Itik-itik is a mimetic folk dance in the Philippines based on the movement of ducks. It originated in Cantilan, Surigao del Sur and was later documented by National Artist for Dance Francisca Reyes-Aquino.

Originating from a dance called Sibay and performed to the tune Dejado, folklore says in a barrio of Cantilan during a baptismal party, an expert young danseuse named Kanang was so carried away by the music. She then began to improvise short, choppy steps similar to ducks and how they splash water on their backs. The dance immediately became popular in the province for stage performances and social dancing.

Fellow Cantilan native Antonino Arreza (a grandfather of Prospero Pichay, Jr.) is believed to have later composed the lyrics to accompany the Itik-Itik.

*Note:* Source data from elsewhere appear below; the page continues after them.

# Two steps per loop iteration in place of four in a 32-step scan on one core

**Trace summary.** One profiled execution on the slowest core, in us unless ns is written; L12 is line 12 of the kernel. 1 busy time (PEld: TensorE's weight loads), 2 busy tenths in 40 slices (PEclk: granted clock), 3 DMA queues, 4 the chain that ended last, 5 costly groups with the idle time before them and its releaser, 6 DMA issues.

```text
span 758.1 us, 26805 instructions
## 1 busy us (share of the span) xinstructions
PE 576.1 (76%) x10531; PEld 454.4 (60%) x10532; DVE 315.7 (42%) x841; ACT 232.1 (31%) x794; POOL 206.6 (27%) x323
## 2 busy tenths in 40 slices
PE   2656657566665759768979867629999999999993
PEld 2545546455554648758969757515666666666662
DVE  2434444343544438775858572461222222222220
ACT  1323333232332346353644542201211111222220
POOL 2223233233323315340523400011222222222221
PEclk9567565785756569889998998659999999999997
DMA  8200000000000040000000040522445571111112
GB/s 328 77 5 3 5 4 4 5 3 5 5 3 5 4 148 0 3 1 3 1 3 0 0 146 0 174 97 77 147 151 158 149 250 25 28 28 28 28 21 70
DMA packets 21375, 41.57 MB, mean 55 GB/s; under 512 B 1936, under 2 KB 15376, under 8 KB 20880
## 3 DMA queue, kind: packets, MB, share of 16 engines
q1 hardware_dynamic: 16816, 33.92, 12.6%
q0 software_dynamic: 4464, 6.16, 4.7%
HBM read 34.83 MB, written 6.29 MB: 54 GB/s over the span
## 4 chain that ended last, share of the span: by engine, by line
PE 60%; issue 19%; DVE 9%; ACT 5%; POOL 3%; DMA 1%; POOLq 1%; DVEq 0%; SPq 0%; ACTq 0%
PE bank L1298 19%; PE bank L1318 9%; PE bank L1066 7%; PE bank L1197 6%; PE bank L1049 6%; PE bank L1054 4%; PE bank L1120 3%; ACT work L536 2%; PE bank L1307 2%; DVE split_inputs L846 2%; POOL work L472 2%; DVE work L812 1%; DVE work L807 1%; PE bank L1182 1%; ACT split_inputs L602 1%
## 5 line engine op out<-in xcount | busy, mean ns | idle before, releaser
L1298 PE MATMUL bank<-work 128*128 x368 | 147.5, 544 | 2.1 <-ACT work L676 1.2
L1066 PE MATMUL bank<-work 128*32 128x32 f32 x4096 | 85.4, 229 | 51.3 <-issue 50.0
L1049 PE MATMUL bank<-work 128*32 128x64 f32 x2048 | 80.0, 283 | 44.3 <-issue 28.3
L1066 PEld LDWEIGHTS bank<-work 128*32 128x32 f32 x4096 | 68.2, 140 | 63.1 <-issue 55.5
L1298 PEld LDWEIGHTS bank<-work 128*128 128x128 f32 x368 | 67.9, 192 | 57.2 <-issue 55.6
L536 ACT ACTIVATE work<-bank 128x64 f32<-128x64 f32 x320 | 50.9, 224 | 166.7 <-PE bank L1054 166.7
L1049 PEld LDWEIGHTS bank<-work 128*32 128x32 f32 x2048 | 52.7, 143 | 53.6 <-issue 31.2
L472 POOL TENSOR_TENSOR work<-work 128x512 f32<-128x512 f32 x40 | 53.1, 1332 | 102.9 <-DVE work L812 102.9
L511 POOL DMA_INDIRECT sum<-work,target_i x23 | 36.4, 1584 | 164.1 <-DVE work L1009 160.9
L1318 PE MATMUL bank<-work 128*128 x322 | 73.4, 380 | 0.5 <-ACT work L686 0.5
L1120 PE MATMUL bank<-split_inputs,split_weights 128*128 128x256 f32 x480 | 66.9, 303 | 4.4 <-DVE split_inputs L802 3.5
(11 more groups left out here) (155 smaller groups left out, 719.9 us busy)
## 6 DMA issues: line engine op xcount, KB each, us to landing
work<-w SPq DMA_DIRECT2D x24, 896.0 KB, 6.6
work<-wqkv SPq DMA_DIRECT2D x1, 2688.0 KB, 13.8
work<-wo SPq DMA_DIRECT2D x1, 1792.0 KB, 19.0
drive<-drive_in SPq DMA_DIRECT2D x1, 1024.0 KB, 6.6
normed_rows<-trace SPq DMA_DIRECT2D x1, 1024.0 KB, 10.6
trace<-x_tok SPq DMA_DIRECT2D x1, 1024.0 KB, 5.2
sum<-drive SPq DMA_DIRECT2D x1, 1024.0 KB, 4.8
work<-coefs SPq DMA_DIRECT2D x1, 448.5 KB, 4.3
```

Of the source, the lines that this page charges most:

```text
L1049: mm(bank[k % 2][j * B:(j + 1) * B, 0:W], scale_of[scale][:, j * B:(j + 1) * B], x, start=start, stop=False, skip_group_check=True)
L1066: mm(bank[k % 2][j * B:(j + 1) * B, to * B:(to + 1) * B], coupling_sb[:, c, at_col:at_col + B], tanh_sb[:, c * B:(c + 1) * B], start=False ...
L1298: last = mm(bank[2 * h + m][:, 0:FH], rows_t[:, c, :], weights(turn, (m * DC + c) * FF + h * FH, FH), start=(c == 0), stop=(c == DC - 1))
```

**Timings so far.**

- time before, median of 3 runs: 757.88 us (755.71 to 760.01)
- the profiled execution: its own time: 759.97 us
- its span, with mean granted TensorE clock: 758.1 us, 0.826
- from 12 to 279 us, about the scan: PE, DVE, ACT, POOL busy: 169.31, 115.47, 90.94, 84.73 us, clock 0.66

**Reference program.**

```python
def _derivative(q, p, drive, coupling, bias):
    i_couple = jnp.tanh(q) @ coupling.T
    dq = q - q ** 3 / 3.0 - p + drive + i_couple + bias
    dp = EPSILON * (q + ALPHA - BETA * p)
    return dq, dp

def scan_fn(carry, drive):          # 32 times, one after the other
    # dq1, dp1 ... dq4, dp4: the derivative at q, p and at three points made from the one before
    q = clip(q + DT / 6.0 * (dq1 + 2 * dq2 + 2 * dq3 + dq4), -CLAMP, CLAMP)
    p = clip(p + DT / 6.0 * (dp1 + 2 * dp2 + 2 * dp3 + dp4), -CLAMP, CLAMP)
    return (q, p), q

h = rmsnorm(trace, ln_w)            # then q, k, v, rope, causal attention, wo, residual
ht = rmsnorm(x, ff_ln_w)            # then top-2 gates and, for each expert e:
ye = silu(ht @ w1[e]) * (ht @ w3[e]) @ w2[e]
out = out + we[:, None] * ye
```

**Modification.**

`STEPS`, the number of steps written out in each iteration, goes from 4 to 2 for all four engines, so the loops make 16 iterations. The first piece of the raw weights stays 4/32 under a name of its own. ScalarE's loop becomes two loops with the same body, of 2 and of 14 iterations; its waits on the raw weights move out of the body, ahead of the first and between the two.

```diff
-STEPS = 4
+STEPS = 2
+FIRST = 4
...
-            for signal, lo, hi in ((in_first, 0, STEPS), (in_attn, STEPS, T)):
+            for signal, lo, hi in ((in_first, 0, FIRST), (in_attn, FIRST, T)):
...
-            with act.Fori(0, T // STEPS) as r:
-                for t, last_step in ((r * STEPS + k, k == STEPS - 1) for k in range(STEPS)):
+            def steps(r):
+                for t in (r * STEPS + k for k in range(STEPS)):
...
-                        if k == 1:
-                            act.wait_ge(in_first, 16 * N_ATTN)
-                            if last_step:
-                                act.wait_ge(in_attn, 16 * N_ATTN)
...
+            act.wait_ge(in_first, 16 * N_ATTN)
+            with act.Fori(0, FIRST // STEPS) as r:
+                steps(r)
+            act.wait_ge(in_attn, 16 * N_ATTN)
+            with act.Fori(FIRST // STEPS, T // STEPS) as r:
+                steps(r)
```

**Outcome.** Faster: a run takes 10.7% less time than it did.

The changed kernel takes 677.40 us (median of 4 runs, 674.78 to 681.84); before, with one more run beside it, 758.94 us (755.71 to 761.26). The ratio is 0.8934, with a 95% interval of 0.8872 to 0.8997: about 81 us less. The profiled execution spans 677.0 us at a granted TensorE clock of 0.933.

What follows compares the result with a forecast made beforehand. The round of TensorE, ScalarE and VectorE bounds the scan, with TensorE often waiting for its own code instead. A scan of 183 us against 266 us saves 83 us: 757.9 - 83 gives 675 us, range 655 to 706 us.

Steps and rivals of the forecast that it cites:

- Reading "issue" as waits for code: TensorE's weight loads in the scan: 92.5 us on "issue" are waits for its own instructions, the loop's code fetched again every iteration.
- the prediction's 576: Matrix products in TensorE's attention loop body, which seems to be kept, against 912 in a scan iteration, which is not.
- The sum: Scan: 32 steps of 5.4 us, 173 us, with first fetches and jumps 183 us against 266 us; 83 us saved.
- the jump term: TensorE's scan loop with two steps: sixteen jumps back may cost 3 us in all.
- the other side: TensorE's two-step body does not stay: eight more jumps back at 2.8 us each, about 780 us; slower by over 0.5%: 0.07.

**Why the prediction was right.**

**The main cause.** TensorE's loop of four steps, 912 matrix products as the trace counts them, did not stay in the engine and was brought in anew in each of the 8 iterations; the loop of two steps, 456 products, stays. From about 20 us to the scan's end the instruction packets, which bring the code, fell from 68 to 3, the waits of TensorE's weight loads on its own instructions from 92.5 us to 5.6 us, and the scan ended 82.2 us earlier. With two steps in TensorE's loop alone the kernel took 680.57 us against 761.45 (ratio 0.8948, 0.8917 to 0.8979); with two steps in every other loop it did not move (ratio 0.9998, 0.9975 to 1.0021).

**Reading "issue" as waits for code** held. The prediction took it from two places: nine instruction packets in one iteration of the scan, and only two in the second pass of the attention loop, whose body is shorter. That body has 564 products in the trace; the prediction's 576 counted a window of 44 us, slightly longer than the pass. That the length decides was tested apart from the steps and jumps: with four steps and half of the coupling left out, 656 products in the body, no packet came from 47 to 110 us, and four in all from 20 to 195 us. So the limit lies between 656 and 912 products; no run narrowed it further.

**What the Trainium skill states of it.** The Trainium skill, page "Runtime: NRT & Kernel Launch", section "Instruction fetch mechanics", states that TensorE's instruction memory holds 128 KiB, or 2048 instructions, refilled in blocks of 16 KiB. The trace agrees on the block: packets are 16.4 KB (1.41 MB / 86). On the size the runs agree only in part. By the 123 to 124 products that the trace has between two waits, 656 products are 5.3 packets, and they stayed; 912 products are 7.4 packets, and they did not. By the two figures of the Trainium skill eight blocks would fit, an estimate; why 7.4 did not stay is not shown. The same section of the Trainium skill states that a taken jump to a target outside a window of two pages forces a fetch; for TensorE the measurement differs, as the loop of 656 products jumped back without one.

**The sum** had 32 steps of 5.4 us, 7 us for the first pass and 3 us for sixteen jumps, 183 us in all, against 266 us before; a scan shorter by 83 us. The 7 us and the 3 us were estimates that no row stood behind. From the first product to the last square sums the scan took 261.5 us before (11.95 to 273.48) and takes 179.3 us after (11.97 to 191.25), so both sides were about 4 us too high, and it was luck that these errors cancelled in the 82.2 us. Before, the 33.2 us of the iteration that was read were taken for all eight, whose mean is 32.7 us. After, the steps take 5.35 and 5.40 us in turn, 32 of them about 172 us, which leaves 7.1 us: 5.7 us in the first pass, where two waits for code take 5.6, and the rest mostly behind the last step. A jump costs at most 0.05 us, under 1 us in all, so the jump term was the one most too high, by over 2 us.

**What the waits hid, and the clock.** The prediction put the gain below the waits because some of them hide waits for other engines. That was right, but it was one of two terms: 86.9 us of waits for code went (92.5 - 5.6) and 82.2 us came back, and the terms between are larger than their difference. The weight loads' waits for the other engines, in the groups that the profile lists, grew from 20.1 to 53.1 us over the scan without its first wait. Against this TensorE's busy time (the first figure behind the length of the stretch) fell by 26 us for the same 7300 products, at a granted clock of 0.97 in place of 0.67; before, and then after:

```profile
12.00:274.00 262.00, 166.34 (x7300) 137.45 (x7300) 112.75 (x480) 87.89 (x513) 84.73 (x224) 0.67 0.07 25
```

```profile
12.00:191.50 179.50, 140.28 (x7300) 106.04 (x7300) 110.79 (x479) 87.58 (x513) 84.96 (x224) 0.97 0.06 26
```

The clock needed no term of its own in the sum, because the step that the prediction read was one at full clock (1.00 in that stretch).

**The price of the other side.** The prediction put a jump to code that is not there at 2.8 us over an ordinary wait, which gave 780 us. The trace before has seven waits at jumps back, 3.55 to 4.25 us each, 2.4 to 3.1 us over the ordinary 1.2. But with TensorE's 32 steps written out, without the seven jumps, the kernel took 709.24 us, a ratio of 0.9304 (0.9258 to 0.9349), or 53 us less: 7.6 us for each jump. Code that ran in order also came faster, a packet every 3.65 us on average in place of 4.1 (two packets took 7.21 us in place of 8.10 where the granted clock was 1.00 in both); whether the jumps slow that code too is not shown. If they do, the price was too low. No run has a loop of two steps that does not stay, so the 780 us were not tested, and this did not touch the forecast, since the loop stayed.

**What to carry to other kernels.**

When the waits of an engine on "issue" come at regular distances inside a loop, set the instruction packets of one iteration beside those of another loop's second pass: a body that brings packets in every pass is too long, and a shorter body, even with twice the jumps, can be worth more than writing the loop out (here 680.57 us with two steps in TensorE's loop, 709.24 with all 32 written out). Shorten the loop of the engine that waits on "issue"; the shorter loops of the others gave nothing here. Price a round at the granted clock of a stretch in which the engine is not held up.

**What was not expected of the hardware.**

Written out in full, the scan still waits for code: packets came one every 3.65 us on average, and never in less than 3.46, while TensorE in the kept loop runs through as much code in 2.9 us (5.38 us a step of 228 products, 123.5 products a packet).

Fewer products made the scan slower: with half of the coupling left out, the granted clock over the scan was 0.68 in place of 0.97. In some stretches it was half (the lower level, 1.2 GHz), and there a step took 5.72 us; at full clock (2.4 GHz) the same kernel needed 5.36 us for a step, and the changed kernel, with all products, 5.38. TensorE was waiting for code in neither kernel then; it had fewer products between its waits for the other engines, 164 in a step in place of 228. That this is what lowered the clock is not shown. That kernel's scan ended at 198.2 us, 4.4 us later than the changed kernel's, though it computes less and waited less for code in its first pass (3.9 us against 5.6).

Below is the song in the original Cantilangnon dialect:

Itik-itik (original version)

Itik-itik di-in kaw gikan

Itik-itik sa Pandagitan

Itik-itik nag uno didto

Itik-itik nagpupasiyo

Itik-itik unoy taghinang

Itik-itik naglangoy-langoy

Itik-itik unoy tagkitac

Itik-itik suban-ong isda

Itik-itik hain kaw singod

Itik-itik ay magpahuway

Itik-itik unoy hingtungdan

Luja na an ak' kalawasan

Other popular dances known to have originated in Cantilan and the wider Surigao provinces are Sumyajaw (“Monkey dance”), Manujo-Panujo (a Manobo courtship dance), and Sirong (a war dance).